In this blog post I will describe the classical handwritten digit recognition problem in the field of machine learning and how I parallelized the training of the neural network to reduce the training time from 274 minutes to 3 seconds.


Handwritten Digit Recognition is to let the computers read the human handwritten digits and convert them into digital form. It is a subset of the Handwritten recognition problem that is commonly used in various applications, including digitizing manuscript documents, reading bank checks, etc. It makes great contributions to the advancement of an automation process and improves the interface between man and machine.

Traditionally, since the handwritten digits are not perfect and can vary depending on the personal styles of individual people, it is hard for the programmers to hard-code the properties of symbols to make the classification. With advancements in the field of deep learning and hardware in the last couple of years however, we can now use neural networks to automatically learn features from analyzing a dataset and then classify images based on weights generated by the learning process. Inititally, the training of neural networks was a slow process however, the advancements in hardware such as the introduction of GPUs, has made that process massively faster. GPUs has now become essential in training neural networks and is used everywhere from research institutions to large corporations. 

Although GPUs are widely in use today, in its initial phases that wasn't the case. When GPUs had just become popular in scientific computing some time back in 2001, in order for researchers to code algorithms on the GPU, they had to understand low level graphic processing. It wasn't until 2006, when Nvidia came out with a high level language CUDA, which allowed anyone to write programs for GPUs in a high level language, that GPUs began to be as widely used as today.

The dataset used for the project is the Modified National Institute of Standards and Technology (MNIST) dataset. The MNIST dataset is one of the most common datasets used for image classification and accessible from many different sources. It contains 60,000 training images of handwritten digits from zero to nine and 10,000 images for testing. The images in the dataset are represented as a 28×28 matrix, where each cell contains grayscale pixel value.

MNIST dataset

In this project, I started with some open-sourced sequential codes of handwritten digit recognition neural networks( The training can be divided into a forward process and backpropagation. I rewrite the sequential codes into CUDA kernels and set the appropriate number of thread blocks and threads per block for each kernel. I allocate memory accessible by the GPU, copy the input training set to it and launch the kernels in order to invoke them on the GPU. Then I can get the weights learned by the training back from the GPU and implement the forward process with the updated weights on the test image sets to get the accuracy of our model.



The advent of Machine learning and Deep Learning has revolutionized the technology industry. Deep Learning has played a great role in solving the handwritten digit recognition task and allowed many to achieve near state of the art performance. In this project, I will be using a GPU for recognizing handwritten digits using a neural network. In the past, many have succeeded in reaching an error rate of 0.42% and 0.17%. I too will be aiming at such numbers. Upon doing some online reading, I found that people have primarily approached the problem using the following: a Multi-Layer Perceptron and a Parallel Multi-Layer Neural Network.

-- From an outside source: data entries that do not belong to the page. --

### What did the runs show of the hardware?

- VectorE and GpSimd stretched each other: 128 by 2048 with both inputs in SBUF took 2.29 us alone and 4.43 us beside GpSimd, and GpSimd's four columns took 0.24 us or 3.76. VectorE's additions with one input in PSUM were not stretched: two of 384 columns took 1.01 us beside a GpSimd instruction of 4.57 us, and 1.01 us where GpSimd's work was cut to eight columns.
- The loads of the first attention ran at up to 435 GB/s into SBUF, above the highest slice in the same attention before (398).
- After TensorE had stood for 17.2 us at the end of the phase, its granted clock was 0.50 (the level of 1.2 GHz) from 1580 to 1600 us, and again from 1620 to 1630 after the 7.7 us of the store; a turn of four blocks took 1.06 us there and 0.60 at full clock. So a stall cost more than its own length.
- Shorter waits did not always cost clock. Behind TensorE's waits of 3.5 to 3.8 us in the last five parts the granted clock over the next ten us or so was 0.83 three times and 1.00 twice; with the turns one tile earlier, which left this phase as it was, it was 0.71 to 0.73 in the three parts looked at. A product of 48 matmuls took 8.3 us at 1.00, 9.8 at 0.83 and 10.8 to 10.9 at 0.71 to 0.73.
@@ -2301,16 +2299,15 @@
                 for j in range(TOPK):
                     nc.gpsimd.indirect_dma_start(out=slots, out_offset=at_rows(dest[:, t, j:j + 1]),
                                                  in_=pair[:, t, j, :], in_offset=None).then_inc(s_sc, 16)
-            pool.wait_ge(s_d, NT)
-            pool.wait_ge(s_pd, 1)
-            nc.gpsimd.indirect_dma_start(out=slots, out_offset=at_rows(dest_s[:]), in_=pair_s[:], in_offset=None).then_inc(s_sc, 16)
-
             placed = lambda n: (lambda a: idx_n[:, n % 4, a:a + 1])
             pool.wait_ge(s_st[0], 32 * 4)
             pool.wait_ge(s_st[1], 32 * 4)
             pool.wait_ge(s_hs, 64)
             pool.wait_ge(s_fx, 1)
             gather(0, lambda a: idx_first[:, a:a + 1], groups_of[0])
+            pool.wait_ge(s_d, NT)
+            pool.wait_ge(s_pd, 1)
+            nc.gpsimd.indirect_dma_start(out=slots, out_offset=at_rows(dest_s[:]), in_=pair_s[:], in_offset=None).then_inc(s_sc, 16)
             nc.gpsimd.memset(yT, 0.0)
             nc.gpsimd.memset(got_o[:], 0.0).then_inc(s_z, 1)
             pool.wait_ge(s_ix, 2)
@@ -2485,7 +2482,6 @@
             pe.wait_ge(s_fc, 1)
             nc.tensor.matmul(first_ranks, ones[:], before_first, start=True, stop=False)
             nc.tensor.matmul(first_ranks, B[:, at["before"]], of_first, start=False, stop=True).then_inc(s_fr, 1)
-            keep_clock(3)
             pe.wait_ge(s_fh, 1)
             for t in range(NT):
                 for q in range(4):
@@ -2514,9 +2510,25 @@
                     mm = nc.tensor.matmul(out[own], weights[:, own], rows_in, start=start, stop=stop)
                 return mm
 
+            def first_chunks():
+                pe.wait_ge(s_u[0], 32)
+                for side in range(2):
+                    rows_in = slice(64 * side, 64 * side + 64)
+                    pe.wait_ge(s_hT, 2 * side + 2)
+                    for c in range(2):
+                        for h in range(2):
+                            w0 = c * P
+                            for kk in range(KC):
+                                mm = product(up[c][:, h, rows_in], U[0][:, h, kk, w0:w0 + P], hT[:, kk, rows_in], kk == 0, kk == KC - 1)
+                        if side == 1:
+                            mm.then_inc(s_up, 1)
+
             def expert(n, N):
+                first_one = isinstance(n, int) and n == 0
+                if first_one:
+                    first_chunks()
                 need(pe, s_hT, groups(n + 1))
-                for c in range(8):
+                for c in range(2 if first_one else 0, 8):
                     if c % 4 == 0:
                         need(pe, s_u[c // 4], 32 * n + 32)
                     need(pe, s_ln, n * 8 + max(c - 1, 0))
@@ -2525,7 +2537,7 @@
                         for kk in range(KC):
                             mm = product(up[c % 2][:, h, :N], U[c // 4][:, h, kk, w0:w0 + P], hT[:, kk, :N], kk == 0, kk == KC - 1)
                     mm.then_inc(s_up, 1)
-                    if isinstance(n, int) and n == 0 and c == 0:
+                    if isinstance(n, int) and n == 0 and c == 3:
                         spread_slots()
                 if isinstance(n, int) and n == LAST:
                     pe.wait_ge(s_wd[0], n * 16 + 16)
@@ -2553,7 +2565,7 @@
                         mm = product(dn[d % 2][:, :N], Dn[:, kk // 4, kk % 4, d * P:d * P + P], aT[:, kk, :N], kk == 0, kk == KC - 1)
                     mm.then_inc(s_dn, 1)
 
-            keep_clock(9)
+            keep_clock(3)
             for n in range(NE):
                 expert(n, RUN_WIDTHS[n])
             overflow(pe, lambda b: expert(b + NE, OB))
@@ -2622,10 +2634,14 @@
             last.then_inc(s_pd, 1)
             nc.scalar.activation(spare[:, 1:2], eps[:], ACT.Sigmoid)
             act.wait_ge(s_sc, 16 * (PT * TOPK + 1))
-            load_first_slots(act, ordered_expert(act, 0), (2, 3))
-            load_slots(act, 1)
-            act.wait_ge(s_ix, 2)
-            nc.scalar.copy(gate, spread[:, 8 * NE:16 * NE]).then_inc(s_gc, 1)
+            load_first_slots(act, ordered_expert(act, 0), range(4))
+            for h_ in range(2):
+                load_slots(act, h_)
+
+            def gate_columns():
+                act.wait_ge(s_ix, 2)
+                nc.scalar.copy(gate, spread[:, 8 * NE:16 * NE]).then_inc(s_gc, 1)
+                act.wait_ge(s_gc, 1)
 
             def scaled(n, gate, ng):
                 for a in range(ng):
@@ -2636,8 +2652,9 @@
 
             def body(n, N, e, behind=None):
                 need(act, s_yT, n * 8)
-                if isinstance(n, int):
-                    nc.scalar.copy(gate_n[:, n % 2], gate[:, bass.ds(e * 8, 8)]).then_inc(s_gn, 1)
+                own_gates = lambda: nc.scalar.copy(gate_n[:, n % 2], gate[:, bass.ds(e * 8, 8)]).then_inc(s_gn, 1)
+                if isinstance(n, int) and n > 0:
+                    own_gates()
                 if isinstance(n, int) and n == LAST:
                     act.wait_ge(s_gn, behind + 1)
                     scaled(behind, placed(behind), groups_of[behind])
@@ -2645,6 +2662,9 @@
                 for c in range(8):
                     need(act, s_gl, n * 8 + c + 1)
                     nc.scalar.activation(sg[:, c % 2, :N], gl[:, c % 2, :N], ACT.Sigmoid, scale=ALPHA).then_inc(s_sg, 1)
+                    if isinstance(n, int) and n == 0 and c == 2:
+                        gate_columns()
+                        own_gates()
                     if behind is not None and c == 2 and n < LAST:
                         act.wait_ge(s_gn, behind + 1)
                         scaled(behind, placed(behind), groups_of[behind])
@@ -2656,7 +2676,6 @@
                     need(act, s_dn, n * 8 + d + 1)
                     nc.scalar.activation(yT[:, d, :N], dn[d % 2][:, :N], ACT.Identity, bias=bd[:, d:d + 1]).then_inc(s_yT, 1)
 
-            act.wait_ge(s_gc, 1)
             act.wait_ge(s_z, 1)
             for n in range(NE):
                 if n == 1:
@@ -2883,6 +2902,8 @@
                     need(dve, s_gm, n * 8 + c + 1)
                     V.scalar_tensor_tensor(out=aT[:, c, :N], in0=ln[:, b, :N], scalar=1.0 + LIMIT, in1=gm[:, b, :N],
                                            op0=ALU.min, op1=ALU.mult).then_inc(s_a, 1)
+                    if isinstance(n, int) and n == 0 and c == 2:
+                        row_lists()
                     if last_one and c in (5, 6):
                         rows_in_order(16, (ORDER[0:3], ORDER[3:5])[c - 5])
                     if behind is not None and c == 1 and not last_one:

The first approach is implementing a Multi-Layer Perceptron Neural Network. A Multi-Layer Perceptron Neural Network (also called Feed Forward Supervised Neural Network) consists of three parts: Input Layer, Hidden Layers and an Output Layer. Each layer is made up of nodes which are called Neurons which connect to other neurons in the network. The activation function of each of the nodes in the sigmoid function:

 Sigmoid function

The Neural Network minimizes the cost function using gradient descent to update the weights and biases.

In order to parallelize the training of the Multi-Layer Perceptron Neural Network(MLP), I came up with the following ideas:

Forward Propagation: Parallelize the matrix multiplication at each layer. An example is node parallelism where threads are assigned to nodes of a neural network. Each thread handles the weight updates and activations for its respective node:

Backward Propagation: Update weights in parallel since they are independent. Implement tiled matrix multiplications:


Non-optimized parallel code time: 5989.67 ms

For the implementation of my fully connected neural network, I followed the source of the sequential code and chose a neural network architecture consisting of three layers with 784 neurons in the first layer since the input images are 32 x 32, 128 neurons in the second layer, 10 neurons for the third layer with each neuron corresponding to each number from 1 to 9. I developed in total, four kernels to compute the process of the input image going through the forward propagation through the neural network and then the backward propagation to update the weights of the neural network. 

For forward propagation, I implemented one kernel and for backward propagation, I implemented three kernels. For forward propagation, I implemented two matrix vector multiplication representing the input vector propagating through the neural network and being multiplied by the weights. The weights of my neural network are represented by two weight matrices, the first one representing the weights between layer 1 and layer 2 and the second one representing the weights between layer 2 and layer 3. For forward propagation, I allocated the same number of threads as the size of the second layer which was 128 in my case. Each thread was then mapped to each element of the output vectors based on its thread index to compute the output element. 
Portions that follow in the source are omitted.